Twenty-four Vermont communities spent Town Meeting Day taking on a sticky issue.

"Tar sands are a kind of deposit that is oil mixed with sand," explained Andy Simon of the environmental advocacy group 350 Vermont.

In places like Burlington, Middlebury and Calais voters were being asked to take a stand on the possibility of transporting the Canadian fuel source through a pipeline that runs from Montreal to Portland, Maine, by way of the Northeast Kingdom.

Some in the Queen City opposed the idea.

"There's a lot of places that things aren't affected directly and you still don't want them," said Johanna Page of Burlington.

Others said it was not their place to regulate possible new business.

"I am quite a proponent of the free market system," said Barbara Shaw-Dorso of Burlington.

The pipeline in question runs through nearly a dozen communities including Jay, Burke, Barton and Troy. Yet none of these communities are taking up the issue.

"Well, I think they are trying to get people to stick their nose in up here where it doesn't belong," said Sen. Bobby Starr, D-Essex/Orleans.

Starr and others at Troy's town meeting said the debate over tar sands in the Northeast Kingdom is one NEK communities can have for themselves.

"I think it should be left up to the towns," said Steve Dobler of Troy. "I think it should be on an individual town basis."

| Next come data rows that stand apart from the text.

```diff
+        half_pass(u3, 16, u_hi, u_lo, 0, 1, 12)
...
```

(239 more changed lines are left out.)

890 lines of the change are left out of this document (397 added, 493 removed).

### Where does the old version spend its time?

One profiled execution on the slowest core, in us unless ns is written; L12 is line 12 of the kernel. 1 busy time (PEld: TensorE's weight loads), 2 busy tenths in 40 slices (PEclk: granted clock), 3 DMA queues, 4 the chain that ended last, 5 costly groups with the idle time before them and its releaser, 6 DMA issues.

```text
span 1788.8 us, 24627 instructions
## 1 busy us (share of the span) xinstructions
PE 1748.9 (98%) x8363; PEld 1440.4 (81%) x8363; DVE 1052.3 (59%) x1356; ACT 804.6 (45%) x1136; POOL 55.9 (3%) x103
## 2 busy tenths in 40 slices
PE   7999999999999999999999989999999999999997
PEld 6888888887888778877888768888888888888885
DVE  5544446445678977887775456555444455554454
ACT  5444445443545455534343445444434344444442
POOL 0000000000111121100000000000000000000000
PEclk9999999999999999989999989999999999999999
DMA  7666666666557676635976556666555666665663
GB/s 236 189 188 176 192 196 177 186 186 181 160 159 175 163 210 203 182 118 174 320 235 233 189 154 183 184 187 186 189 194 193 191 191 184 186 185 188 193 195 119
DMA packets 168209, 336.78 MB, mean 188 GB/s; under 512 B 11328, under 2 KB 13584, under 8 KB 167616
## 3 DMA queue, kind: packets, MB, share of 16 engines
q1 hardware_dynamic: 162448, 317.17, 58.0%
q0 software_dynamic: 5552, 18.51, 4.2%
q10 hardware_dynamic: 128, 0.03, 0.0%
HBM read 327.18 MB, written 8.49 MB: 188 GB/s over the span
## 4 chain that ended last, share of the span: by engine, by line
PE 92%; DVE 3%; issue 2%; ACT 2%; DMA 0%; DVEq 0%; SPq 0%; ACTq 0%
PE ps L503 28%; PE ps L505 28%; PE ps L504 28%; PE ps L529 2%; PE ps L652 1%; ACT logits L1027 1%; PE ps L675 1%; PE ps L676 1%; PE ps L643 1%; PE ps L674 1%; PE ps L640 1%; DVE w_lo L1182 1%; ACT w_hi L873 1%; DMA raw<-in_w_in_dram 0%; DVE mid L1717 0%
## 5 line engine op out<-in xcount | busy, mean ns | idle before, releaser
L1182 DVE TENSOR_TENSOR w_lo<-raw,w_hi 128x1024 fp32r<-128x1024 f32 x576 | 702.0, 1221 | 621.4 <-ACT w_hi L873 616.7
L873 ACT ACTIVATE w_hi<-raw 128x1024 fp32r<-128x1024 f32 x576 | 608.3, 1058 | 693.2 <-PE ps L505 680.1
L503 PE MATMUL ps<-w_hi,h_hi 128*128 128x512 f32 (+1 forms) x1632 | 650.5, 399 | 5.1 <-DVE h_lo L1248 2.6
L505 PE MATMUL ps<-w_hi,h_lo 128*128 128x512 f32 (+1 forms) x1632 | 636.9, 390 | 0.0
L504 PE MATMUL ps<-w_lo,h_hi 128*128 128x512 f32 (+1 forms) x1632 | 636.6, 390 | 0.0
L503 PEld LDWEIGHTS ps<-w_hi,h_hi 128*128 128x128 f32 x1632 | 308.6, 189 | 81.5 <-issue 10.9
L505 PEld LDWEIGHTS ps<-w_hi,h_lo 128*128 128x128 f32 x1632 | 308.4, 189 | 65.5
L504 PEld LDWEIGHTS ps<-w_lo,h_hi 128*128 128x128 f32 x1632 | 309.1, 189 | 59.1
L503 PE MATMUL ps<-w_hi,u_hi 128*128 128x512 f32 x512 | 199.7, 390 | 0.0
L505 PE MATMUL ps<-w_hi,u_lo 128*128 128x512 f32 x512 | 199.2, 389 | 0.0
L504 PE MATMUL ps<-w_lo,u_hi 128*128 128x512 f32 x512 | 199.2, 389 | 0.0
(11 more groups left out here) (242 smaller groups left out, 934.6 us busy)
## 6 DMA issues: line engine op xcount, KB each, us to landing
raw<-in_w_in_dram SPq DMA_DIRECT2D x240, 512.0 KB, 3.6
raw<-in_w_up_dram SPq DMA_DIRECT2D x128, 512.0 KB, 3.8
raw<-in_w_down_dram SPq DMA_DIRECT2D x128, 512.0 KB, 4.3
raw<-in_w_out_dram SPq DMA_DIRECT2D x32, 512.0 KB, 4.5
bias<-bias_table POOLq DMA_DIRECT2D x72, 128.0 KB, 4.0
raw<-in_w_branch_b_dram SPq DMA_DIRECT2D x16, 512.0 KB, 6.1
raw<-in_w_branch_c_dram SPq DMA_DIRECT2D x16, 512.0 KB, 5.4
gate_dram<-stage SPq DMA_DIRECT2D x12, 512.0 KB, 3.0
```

"Personally, I feel that people of the Northeast Kingdom can handle their own situations," Starr said. "We really don't need outsiders telling us what's best and what's not best for our area."

The environmental advocacy group 350 Vermont is largely behind the push to keep tar sands out of Vermont.

"It would be a disaster for the entire state, not just for the Northeast Kingdom if there were a pipeline leak," Simon said.

The group admits early traction has come from outside the NEK, but that the region is on its radar.

"We're starting with what we have down here and relatively limited capacity for organizing and we're working our way up there," Simon said.

The question now is will they be welcome?

Starr points out that there is no current proposal to run the tar sands through the pipeline and those looking to prevent it may be putting the cart ahead of the horse.